Те же самые миллионеры, из среды которых находились жертвователи на больницу, теперь беззастенчиво эксплуатируют эту больницу. Фабриканты, заводчики обязаны иметь для своих рабочих больницы. Они и имеют, только рабочих-то туда не пускают, и они направляются в городскую; таким образом, собственные больницы требуют от фабрикантов и заводчиков ничтожных расходов, а городская превращается в трущобу.
Поставщиками в городскую больницу являются гласные думы, и цены достигают чудовищных размеров.
Иного невозможно, впрочем, и ожидать, раз вершителями судеб города является кучка буржуа чистой воды и раз все остальное население отодвинуто от общественного управления. Ростов-на-Дону является типом, портретом вообще русского города, только портретом неподкрашенным, голым.
Маленькие рабы
Представьте, что пришла пора вашего девятилетнего Колю отдавать в гимназию или в реальное училище для обучения наукам. Вам приходится платить за право учения, покупать учебники, платье, кормить, содержать мальчика. Чтобы избежать расходов, вы отдаете мальчика человеку, который обещает, не беря с вас ни копейки, обучить мальчика всем предметам гимназической программы, кормить, одевать, с тем, чтобы он прожил у него лет до восемнадцати – двадцати и чтобы, усваивая гимназическую программу, работал на этого человека, ну, скажем, занимался с ребятишками, которые у него обучаются.
И вот мальчик водворяется. Вы видитесь с ним раз или два в месяц, кое-как кормят, кое-как одевают, кое-как учат. А так как он премудрости еще не успел приобщиться и, стало быть, в данный момент своим трудом еще не может оплачивать свое содержание и обучение, от него берут, что могут: посылают за водкой, заставляют мыть полы, выносить помои, нянчить детей, носить любовные записки.
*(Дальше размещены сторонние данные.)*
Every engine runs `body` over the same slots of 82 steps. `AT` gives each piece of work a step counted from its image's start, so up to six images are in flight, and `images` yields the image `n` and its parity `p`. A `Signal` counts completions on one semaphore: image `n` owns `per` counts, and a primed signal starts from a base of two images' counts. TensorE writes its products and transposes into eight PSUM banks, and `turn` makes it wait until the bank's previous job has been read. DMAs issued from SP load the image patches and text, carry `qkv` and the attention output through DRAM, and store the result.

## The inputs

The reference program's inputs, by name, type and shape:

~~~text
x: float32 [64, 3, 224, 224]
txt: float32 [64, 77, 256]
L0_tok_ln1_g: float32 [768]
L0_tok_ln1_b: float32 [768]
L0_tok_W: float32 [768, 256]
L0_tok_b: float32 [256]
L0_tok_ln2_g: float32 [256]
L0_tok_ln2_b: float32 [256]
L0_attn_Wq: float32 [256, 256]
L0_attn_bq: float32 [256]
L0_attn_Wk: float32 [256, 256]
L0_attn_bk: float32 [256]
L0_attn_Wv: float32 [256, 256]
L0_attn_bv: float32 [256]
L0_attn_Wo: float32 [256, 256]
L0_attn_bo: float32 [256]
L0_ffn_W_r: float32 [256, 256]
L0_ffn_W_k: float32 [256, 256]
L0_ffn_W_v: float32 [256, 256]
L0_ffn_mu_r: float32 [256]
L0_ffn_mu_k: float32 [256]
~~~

Если он не понимает, возиться с ним некогда и его колотят по голове линейкой, пинают сапогом, бьют кулаком по лицу. У хозяина идет своя собственная жизнь, и он нисколько не стесняется при мальчике в своих отношениях к жене, к любовнице, пьянствует, картежничает, уснащает речь скверной руганью. У мальчика нет ни минуты покоя, отдыха, он или на побегушках, или за занятиями. Ему нет времени поиграть, порезвиться, пожить детской жизнью.
Когда вы приходите навещать его, он, бледный, осунувшийся, исхудалый, протягивая тоненькие ручонки, с разрывающими грудь рыданиями бросается к вам с недетским воплем, захлебываясь от слез:
– Ма-ма... ма-ма!.. возьми меня... возьми меня отсюда... я не могу... я умру-у...
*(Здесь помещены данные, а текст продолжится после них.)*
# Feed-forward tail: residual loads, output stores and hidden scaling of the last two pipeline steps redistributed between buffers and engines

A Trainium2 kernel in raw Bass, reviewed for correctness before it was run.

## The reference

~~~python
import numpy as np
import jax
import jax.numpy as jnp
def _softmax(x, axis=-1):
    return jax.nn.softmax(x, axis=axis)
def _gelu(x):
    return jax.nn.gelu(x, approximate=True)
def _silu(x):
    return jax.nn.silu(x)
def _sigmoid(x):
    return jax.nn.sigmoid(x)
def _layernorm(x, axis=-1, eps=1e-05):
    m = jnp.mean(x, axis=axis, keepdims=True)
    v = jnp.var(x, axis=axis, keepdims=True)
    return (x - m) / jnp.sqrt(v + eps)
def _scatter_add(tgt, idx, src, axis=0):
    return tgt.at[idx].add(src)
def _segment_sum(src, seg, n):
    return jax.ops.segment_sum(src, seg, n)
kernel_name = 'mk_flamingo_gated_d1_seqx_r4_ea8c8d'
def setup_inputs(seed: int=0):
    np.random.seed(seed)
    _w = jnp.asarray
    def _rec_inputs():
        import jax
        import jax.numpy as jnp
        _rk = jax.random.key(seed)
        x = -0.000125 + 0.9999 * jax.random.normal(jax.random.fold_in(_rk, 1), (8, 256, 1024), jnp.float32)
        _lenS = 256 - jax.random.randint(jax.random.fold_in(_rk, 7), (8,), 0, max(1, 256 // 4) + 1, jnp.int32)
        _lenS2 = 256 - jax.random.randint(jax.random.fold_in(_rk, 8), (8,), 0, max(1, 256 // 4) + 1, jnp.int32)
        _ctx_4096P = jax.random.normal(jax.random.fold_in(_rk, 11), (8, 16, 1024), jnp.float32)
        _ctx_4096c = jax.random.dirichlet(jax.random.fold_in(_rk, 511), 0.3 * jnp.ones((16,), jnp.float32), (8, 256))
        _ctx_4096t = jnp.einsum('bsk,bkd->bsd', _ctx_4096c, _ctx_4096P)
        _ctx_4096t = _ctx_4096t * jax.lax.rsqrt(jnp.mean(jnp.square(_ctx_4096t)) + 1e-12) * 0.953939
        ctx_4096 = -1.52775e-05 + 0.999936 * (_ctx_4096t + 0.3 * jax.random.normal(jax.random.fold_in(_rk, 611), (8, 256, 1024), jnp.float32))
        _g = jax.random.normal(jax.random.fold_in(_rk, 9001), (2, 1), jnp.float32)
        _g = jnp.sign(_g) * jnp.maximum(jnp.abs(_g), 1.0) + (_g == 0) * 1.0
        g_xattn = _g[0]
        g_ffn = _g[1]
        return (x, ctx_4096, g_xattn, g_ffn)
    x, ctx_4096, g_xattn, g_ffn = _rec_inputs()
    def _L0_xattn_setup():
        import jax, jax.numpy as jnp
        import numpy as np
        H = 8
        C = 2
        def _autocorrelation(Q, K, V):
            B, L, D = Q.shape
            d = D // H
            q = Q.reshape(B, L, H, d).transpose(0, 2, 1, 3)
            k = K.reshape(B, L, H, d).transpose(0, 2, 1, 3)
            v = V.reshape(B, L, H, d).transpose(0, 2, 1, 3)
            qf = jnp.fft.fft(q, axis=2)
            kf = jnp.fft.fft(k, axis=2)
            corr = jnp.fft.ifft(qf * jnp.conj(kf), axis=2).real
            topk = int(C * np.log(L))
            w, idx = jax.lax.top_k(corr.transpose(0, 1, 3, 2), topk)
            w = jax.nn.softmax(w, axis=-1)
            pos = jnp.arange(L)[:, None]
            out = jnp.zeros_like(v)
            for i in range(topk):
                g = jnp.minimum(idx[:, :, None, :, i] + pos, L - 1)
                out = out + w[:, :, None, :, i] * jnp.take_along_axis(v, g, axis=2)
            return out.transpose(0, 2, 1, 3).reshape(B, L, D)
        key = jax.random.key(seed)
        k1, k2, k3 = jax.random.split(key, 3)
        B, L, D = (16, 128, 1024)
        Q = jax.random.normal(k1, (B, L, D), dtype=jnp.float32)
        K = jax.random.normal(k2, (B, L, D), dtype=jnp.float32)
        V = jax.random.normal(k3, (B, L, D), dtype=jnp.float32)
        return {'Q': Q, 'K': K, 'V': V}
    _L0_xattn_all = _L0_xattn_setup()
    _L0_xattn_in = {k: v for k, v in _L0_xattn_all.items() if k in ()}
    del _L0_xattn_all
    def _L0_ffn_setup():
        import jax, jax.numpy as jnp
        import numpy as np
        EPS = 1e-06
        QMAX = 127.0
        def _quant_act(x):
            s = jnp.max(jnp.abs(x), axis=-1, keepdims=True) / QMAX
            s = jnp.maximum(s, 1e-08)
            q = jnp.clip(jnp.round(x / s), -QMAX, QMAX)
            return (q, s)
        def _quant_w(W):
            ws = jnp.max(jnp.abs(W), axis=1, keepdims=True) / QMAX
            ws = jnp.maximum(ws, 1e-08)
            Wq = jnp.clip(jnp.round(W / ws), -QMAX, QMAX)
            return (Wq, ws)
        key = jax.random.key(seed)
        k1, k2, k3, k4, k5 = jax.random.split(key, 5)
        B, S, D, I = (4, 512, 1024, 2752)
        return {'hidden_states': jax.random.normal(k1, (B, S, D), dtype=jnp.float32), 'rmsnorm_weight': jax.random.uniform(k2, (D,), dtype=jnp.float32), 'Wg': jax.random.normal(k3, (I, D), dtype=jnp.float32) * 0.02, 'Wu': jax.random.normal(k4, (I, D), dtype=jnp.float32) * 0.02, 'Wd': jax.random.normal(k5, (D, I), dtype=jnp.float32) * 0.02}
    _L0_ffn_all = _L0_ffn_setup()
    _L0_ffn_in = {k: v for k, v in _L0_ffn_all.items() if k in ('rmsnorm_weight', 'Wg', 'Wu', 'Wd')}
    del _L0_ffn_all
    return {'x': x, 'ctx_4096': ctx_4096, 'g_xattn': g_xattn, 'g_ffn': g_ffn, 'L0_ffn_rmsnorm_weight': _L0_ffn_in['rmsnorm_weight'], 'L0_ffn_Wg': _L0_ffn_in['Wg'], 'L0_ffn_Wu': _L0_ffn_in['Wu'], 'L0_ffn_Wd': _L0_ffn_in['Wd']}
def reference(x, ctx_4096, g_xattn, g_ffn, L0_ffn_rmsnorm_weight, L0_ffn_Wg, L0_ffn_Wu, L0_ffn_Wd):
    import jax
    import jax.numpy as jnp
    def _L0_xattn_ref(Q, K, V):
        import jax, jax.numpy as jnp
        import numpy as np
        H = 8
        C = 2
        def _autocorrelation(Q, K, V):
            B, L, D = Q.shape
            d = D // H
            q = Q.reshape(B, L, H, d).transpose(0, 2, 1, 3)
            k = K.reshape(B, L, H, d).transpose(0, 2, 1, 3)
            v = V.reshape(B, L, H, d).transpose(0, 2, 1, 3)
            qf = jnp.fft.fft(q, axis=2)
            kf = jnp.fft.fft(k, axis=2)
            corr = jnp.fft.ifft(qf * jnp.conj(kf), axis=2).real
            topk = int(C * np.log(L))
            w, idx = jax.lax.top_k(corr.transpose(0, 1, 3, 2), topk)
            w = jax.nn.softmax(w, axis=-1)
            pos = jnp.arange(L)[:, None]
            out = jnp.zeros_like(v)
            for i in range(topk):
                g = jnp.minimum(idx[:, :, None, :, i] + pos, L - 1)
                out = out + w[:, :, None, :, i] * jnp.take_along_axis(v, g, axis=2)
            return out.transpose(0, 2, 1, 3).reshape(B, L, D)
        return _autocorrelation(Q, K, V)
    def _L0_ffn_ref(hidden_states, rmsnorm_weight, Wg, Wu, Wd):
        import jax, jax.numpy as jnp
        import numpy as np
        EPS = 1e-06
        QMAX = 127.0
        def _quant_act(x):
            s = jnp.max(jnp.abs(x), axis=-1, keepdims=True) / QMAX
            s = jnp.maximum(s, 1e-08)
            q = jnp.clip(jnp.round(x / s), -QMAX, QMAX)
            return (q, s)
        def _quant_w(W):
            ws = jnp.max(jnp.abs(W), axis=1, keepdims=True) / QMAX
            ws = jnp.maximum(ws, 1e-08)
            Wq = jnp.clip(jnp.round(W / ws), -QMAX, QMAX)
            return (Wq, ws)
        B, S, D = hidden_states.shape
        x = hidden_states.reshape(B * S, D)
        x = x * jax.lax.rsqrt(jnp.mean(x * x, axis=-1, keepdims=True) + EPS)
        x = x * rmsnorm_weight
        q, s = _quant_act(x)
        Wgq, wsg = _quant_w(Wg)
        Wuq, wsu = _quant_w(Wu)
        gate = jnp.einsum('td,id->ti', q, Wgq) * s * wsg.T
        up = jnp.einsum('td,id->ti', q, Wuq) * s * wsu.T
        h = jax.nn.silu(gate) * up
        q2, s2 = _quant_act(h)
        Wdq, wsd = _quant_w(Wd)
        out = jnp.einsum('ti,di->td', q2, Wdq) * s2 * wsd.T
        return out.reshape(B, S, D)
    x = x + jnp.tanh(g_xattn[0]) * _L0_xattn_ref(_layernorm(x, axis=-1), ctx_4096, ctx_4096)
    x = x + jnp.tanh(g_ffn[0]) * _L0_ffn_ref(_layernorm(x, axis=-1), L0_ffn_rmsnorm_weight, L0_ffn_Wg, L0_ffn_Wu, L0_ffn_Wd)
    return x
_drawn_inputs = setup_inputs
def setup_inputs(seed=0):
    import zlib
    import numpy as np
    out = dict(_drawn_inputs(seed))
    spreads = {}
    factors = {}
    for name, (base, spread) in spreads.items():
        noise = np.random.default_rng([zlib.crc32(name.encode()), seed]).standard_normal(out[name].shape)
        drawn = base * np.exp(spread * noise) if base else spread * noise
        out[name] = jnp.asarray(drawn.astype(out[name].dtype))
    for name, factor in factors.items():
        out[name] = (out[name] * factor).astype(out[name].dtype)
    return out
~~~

И вы наклоняетесь к нему, и прижимаете к груди, и, глотая слезы, говорите:
– Дорогой, будь умницей... Как же быть... Нельзя же остаться неучем...
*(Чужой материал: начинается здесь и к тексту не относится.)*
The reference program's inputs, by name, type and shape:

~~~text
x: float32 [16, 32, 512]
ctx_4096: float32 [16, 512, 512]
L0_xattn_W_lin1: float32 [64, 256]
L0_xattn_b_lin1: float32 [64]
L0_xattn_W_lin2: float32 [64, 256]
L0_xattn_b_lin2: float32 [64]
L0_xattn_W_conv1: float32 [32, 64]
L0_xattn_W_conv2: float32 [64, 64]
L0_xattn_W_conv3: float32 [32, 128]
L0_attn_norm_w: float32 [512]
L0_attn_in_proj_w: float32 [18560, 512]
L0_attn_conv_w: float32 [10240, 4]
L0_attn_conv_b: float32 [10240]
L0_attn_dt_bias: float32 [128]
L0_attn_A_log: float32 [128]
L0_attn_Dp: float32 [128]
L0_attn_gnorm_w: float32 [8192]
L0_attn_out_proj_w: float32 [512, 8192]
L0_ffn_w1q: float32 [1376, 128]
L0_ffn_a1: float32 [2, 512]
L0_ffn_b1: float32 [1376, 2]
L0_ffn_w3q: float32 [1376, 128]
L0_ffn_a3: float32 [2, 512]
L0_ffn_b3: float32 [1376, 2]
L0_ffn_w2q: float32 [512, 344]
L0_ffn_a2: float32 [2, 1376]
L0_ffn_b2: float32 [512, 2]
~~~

И мальчик остается, и только ему одному известно, сколько невыплаканных детских страданий вынесет он до конца учебного срока. И к концу этого срока перед вами испитой, вытянувшийся, развращенный, полный цинизма, кое-как обучившийся юноша, весьма вероятный кандидат в преступники.
– Слава богу,– думаете вы,– мой Колюша в гимназии, в поведении и чистописании у него пять, учителя его любят.
Да! Но, кроме вашего Колюши, десятки тысяч детей проходят эту ужасную школу. Их бьют шпандырем, колодкой, ремнем, их учат пьянству, разврату, с них стирают все детское, чистое и с большой любовью готовят из них преступников.
В последнем думском заседании решался вопрос об открытии портновского училища, и надо было видеть, как с пеною у рта боролся против учреждения почтенный гласный граф С. Л. Толстой. Да и то сказать: он своих детей ведь не будет отдавать в обучение мастерам.